Mixed precision: scheduler and optimizer are called in the wrong order #5558

manifoldhiker · 2021-01-18T17:15:48Z

🐛 Bug

When using mixed-precision training, scheduler and optimizer are called in the wrong order. Warning is generated:

UserWarning: Detected call of `lr_scheduler.step()` before `optimizer.step()`. In PyTorch 1.1.0 and later, you should call them in the opposite order: `optimizer.step()` before `lr_scheduler.step()`.

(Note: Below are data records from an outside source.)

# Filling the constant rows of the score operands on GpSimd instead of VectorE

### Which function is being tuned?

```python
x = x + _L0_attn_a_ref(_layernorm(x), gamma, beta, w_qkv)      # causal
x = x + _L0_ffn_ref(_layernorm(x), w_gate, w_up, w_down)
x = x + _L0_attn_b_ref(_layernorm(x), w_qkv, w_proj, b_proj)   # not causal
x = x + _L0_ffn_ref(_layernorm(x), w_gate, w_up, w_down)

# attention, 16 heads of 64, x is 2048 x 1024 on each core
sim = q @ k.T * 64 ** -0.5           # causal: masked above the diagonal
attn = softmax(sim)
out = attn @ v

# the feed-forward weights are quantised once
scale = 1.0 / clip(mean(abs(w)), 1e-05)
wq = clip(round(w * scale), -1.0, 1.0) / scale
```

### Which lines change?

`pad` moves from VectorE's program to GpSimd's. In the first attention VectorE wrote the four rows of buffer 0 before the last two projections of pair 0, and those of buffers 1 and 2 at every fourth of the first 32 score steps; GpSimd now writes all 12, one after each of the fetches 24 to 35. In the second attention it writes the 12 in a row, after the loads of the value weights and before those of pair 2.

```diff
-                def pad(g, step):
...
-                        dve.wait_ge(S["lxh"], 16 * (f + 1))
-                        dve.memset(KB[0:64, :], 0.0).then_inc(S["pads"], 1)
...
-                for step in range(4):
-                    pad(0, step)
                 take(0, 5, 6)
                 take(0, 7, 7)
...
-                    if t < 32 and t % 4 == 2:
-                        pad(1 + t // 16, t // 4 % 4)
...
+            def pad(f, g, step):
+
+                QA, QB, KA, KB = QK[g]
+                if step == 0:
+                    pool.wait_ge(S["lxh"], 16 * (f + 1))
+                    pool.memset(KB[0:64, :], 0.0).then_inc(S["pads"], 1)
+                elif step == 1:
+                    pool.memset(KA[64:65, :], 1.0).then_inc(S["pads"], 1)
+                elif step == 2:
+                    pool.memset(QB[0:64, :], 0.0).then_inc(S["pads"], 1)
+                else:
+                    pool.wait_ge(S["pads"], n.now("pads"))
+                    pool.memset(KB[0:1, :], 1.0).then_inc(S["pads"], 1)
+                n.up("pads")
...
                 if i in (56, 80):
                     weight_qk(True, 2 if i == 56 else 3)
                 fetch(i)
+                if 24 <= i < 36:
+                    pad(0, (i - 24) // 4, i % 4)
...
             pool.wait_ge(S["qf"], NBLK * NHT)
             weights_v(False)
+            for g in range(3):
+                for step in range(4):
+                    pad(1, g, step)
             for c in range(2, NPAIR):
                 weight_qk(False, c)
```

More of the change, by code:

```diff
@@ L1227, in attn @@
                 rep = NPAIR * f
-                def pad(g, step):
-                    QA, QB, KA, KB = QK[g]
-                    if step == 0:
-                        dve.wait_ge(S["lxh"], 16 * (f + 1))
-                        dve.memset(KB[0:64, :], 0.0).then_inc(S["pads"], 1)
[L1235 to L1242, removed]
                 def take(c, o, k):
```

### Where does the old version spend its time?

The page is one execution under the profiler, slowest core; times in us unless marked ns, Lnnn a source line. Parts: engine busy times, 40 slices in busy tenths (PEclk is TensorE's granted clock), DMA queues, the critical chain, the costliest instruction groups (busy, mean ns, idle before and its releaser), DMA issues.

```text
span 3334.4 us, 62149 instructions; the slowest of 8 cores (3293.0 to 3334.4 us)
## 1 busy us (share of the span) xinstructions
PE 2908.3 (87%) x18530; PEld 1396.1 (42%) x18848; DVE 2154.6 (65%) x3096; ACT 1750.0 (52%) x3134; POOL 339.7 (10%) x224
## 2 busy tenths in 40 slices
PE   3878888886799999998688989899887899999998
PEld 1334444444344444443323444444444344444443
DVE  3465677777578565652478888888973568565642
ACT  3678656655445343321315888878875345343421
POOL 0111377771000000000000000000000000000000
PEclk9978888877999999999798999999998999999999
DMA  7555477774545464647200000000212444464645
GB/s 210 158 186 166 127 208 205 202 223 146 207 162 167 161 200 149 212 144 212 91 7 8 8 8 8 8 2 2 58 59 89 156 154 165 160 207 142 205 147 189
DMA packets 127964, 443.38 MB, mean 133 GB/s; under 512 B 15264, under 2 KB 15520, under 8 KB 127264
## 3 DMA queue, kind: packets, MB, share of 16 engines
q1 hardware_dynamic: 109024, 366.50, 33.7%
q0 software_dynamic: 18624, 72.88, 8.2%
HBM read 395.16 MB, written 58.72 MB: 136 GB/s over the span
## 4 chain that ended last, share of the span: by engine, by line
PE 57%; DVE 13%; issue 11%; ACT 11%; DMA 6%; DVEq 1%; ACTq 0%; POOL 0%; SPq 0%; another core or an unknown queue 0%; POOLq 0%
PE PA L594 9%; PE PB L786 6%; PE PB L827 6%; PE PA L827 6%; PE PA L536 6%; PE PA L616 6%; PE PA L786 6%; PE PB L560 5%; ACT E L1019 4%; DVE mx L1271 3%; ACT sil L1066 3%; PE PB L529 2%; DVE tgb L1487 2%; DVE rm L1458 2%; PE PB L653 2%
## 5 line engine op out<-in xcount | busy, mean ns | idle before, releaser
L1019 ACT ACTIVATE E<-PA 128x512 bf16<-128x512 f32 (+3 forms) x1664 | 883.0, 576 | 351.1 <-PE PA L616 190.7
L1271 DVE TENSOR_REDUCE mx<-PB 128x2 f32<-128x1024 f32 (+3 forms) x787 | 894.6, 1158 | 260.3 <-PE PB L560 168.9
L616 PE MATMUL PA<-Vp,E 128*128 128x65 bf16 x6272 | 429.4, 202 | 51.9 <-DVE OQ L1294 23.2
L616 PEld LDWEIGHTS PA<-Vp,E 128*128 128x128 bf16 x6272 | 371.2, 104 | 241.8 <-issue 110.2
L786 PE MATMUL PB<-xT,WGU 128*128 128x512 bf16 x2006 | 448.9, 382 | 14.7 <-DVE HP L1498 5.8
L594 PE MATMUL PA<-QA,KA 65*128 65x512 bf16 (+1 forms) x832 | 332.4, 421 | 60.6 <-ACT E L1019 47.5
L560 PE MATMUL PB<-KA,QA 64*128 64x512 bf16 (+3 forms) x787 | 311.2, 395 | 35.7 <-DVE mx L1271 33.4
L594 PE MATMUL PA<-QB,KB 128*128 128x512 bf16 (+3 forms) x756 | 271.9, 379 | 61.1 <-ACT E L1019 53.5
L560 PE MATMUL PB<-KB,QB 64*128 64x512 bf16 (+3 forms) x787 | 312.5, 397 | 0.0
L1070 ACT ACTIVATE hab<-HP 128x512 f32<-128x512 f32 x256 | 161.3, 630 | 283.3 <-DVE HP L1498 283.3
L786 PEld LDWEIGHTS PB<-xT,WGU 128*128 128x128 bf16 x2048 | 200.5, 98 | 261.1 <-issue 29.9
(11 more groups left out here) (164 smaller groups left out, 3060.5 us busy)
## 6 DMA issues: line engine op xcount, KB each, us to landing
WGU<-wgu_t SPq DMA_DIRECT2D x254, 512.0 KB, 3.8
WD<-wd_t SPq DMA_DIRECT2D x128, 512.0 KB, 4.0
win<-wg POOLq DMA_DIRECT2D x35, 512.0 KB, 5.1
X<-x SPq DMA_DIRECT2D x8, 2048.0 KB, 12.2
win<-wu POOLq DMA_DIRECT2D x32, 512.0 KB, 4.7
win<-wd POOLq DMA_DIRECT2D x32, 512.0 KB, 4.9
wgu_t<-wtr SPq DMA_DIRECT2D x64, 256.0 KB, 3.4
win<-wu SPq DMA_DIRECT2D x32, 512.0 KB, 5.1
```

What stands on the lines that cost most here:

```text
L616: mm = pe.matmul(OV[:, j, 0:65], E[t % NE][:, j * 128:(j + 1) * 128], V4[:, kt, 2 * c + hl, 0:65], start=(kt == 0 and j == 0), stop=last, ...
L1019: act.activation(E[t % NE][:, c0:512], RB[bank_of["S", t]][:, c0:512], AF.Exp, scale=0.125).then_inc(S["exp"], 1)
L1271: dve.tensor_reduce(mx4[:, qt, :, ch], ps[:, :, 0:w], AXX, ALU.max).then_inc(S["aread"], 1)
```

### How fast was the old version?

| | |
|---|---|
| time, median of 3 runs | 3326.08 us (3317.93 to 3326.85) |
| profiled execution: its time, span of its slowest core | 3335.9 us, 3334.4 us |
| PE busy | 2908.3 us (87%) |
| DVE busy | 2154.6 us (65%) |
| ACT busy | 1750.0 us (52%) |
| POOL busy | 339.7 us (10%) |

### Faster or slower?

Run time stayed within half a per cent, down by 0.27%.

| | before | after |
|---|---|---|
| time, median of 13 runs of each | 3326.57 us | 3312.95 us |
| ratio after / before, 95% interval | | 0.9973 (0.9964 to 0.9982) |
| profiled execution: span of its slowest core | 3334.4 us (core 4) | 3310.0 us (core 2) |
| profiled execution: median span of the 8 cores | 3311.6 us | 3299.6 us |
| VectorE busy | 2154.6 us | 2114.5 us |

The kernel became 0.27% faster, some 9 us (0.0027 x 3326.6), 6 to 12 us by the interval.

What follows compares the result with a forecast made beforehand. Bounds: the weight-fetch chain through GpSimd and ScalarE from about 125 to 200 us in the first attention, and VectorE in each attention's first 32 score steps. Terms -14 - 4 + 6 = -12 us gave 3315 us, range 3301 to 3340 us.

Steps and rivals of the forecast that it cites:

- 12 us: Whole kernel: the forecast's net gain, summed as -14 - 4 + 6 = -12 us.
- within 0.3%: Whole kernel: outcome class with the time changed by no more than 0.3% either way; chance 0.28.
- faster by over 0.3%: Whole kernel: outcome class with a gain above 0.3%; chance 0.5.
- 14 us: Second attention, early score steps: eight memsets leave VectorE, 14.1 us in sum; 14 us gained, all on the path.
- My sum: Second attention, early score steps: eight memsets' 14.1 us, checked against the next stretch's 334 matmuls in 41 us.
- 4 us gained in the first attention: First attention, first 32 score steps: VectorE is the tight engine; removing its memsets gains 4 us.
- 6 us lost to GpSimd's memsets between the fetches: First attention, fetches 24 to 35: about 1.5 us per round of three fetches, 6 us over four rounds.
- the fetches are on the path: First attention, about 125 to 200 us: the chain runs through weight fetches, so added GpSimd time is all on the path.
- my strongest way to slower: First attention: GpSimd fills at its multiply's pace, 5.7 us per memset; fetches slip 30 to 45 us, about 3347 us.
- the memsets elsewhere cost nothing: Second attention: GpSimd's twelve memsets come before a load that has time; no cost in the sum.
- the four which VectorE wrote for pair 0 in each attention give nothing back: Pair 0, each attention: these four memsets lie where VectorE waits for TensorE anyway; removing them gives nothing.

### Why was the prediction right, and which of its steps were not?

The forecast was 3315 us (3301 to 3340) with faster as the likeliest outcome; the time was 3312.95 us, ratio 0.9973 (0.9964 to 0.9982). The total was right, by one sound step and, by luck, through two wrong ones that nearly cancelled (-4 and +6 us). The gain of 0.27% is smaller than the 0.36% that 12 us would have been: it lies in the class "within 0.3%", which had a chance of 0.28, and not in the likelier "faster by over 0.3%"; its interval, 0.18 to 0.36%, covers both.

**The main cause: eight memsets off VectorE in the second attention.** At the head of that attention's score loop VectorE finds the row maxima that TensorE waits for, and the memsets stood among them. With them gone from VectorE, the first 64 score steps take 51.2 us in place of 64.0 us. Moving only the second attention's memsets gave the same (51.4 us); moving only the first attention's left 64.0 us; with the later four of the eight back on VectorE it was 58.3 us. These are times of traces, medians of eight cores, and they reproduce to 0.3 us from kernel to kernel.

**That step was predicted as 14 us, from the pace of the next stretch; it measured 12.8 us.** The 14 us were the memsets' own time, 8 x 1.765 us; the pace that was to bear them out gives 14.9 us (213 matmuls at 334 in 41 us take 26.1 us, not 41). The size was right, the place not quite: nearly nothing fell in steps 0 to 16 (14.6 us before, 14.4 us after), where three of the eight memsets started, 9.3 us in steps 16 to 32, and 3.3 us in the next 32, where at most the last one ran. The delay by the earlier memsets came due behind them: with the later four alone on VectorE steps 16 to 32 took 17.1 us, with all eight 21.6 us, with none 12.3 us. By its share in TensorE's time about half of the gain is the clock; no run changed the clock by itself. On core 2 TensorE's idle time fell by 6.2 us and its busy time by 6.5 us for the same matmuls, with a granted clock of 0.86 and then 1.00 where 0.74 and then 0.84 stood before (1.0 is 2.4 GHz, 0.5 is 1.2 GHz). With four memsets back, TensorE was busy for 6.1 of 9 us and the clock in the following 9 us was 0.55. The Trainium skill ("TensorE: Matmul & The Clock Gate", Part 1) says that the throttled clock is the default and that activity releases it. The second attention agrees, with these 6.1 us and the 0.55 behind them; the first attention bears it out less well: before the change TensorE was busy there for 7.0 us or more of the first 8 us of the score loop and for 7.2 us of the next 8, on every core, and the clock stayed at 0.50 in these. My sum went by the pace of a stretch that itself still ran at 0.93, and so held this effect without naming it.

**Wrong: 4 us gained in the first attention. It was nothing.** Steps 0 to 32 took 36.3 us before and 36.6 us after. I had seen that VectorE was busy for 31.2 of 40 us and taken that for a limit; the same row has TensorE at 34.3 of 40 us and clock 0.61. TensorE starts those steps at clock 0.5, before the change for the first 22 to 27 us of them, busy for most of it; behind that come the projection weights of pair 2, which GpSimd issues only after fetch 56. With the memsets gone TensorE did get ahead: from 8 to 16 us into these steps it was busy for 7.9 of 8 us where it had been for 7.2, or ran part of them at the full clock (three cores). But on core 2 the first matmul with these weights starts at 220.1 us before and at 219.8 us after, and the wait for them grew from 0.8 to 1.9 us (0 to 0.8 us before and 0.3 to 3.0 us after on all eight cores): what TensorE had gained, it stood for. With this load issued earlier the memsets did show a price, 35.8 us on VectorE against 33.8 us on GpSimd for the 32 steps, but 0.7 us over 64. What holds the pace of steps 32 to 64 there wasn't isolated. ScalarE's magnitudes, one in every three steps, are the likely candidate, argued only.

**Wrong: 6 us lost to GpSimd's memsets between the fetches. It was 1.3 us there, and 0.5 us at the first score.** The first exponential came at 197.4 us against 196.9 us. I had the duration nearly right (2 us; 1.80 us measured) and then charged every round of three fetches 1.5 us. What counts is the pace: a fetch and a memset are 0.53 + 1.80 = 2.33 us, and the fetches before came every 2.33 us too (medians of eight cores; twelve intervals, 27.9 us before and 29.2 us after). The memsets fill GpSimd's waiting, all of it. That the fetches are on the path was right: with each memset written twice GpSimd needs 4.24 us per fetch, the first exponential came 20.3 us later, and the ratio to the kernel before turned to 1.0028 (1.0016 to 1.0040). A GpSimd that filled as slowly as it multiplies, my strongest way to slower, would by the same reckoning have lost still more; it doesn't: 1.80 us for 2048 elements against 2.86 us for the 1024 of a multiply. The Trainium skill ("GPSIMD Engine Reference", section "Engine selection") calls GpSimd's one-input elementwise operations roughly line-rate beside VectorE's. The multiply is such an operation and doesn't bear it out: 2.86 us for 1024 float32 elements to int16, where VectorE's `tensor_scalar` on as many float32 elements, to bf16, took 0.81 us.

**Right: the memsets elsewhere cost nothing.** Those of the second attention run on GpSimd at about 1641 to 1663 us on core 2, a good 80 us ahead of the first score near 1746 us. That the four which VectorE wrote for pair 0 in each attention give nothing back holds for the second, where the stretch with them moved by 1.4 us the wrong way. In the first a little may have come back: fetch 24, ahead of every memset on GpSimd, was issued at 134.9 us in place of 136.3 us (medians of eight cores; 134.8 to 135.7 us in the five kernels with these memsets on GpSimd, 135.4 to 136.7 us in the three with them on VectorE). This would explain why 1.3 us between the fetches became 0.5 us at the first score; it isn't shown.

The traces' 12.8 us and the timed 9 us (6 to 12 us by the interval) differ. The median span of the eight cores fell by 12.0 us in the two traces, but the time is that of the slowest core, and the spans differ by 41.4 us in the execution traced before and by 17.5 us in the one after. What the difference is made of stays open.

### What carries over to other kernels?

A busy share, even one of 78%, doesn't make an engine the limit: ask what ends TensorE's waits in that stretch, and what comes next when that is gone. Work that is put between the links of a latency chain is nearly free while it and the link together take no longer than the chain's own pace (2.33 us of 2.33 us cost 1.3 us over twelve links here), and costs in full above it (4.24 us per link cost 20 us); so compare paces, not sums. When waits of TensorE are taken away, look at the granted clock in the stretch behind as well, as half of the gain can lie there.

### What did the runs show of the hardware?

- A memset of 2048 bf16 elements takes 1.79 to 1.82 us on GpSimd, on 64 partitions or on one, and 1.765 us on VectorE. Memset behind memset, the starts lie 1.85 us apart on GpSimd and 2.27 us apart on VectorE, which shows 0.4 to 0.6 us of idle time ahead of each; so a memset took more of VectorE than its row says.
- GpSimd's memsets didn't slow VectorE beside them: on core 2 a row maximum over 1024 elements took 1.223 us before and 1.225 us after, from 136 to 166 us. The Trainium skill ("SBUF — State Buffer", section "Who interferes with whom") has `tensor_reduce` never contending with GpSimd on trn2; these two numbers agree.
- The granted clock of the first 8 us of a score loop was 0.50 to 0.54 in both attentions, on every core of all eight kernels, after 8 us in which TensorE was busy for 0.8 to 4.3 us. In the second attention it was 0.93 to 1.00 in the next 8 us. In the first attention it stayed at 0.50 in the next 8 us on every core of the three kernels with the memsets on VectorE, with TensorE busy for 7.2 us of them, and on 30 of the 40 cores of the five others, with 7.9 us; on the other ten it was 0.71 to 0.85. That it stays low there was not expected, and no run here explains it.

Please reproduce using the BoringModel

https://colab.research.google.com/drive/1G7pk6E9XUYq-pS41DXKhqM9Srx8sikiP?usp=sharing

There are four tests. Three of them doesn't raise the warning:

test_amp_scheduler(precision=16, configure_optimizers=configure_optimizers_1)
test_amp_scheduler(precision=32, configure_optimizers=configure_optimizers_1)
test_amp_scheduler(precision=32, configure_optimizers=configure_optimizers_2)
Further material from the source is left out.